Assim que, no dia 27 de novembro, os procuradores Carolina González e Ramón Liscano apresentaram ante o Tribunal 11 de Proteção de Crianças e Adolescentes um documento no qual solicitaram uma sanção financeira contra o jornal. A multa, se executada, equivaleria a 1% ou 2% das vendas brutas do jornal durante o ano de 2012. Além disso, pedem que o El Universal fique proibido de "publicar imagens, informações e publicidade de qualquer tipo, com conteúdo de sangue, armas, mensagens de terror, agressão física, imagens que utilizem conteúdos de guerra e mensagens sobre morte e óbitos que possam alterar o bem estar psicológico das crianças".
Embora na estrutura institucional do Estado venezuelado o Ministério Público geral desse país figure como parte de outros poderes, está de fato subordinado ao executivo. Sua titular, Luisa Ortega Díaz, já propôs em agosto de 2010 à Assembléia Nacional uma pretensa Lei de Delitos Midiáticos para coagir o jornalismo independente. A iniciativa naufragou logo ante dos protestos de organizações profissionais e de defesa da liberdade de expressão, tanto locais como internacionais. Mas isso não impediu que, depois, funcionários do Ministério Público obtivessem de diversos tribunais medidas de silenciamento dos veículos opositores. Um exemplo claro se deu em 2011, quando um juiz impediu temporariamente os jornais da capital El Nacional e TalCual de publicarem fotos da seção de acontecimentos, denominação local para a editoria que cobre crimes e temas judiciais -- depois que mostraram em suas respectivas primeiras páginas imagens do excesso de corpos no principal instituto médico legal de Caracas.
A medida parece formar parte de uma investida geral contra os meios de comunicação, cada vez mais encurralados pelo governo de Maduro. Plataformas informativas como o canal de TV Globovisión -- que tem novos proprietários desde meados do ano -- e Notícias24, o maior provedor online de notícias, mudaram recentemente suas linhas editoriais para destacar as notícias favoráveis às autoridades governamentais.
Há poucos dias, o presidente da Comissão de Meios da Assembléia Nacional, Júlio Chávez, deputado do governista Partido Socialista Unido da Venezuela (PSUV), informou que a bancada chavista se propõe a discutir e aprovar a partir de janeiro uma nova Lei de Comunicação e Jornalismo. O texto unificaria os controles e sansões previstos em diversas normas já vigentes -- como as leis de Responsabilidade Social de Rádio e TV ou a de Comunicação Popular -- para regular o fluxo informativo.

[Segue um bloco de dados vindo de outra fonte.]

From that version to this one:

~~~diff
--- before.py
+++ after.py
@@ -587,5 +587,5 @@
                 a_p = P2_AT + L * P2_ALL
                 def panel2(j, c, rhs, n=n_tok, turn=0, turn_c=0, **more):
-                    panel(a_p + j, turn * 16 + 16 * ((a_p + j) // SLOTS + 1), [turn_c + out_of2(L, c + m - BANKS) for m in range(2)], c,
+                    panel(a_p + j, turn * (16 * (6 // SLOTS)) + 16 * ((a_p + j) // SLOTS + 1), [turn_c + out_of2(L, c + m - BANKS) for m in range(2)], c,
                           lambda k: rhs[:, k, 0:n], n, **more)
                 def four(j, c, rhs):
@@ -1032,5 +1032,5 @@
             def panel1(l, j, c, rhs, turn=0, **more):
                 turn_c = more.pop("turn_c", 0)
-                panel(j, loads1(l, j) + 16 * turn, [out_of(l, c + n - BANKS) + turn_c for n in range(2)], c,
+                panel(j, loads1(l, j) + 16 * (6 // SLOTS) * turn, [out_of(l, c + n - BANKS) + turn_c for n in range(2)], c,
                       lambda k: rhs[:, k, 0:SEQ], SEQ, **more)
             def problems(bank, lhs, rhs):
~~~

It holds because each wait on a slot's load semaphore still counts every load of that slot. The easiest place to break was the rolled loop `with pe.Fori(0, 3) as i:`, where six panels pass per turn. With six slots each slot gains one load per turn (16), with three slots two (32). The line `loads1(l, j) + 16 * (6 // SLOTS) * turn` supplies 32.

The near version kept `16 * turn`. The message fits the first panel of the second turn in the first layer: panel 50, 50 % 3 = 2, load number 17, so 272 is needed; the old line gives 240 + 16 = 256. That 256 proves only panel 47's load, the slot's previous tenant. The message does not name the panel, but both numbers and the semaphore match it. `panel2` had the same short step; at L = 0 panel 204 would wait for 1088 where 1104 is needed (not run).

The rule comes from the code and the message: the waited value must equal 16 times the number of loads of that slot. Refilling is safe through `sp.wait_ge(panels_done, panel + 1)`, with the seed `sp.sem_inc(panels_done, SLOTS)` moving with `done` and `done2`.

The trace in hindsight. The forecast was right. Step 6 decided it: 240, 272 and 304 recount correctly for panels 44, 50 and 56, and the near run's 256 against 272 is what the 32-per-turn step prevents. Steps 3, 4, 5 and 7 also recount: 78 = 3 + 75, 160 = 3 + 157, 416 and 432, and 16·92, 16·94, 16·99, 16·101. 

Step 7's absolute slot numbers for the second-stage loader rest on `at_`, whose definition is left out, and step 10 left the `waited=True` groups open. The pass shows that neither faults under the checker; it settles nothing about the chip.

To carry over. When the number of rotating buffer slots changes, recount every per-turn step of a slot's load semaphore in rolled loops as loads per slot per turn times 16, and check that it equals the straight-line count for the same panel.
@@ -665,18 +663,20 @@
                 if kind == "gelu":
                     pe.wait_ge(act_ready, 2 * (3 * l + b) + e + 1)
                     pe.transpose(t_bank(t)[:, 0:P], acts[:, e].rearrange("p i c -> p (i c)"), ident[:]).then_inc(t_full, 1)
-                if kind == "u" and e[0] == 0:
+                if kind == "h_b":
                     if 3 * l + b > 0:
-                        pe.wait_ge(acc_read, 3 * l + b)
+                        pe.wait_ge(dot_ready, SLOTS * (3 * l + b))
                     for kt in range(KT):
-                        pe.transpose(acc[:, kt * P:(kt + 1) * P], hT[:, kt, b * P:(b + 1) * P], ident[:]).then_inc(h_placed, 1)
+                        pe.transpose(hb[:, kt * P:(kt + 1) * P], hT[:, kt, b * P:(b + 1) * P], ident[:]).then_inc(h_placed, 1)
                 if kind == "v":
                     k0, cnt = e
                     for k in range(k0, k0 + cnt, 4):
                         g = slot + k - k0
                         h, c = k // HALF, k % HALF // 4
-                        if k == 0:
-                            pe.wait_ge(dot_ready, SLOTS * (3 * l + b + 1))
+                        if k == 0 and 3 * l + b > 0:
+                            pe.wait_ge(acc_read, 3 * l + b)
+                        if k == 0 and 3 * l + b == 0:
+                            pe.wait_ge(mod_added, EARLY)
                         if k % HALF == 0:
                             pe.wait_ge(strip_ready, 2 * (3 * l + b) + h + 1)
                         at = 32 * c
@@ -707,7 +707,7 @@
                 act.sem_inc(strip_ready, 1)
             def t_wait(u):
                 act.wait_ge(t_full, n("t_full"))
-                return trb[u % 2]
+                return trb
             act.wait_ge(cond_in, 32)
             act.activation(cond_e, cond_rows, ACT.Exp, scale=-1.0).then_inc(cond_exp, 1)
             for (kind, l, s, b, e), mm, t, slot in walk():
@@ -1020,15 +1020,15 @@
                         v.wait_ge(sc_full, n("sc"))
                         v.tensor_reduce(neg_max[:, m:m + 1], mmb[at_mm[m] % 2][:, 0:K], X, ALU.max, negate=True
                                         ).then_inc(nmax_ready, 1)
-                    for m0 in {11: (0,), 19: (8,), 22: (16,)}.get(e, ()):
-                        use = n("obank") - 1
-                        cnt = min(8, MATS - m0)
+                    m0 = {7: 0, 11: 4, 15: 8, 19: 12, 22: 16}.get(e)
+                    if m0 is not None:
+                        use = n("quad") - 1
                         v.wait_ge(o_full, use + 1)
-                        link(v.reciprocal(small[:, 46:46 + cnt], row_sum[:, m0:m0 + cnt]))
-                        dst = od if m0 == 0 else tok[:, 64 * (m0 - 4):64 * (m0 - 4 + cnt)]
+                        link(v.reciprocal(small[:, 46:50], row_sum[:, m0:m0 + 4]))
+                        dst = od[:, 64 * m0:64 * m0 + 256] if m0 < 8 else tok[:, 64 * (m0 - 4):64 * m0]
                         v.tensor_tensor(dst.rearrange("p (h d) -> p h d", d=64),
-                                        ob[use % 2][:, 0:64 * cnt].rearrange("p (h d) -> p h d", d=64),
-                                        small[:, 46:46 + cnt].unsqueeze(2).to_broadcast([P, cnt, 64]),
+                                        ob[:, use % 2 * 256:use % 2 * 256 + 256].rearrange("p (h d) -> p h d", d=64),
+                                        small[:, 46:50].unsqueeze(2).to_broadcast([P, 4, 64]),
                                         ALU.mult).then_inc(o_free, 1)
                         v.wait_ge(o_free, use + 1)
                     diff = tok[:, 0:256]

El Universal, fundado em 1909, é um dos jornais mais antigos da Venezuela. É tido como um veículo de oposição e com certa frequencia os presidentes Chávez e Maduro criticaram em público seu diretor, Andrés Mata, que mora nos EUA. O veículo acaba de lançar um canal de televisão por internet, eutv.com, cuja programação já abrigou muitos dos jornalistas excluídos de Globovisión, o canal que servia como ponta de lança da oposição antes de mudar de proprietários.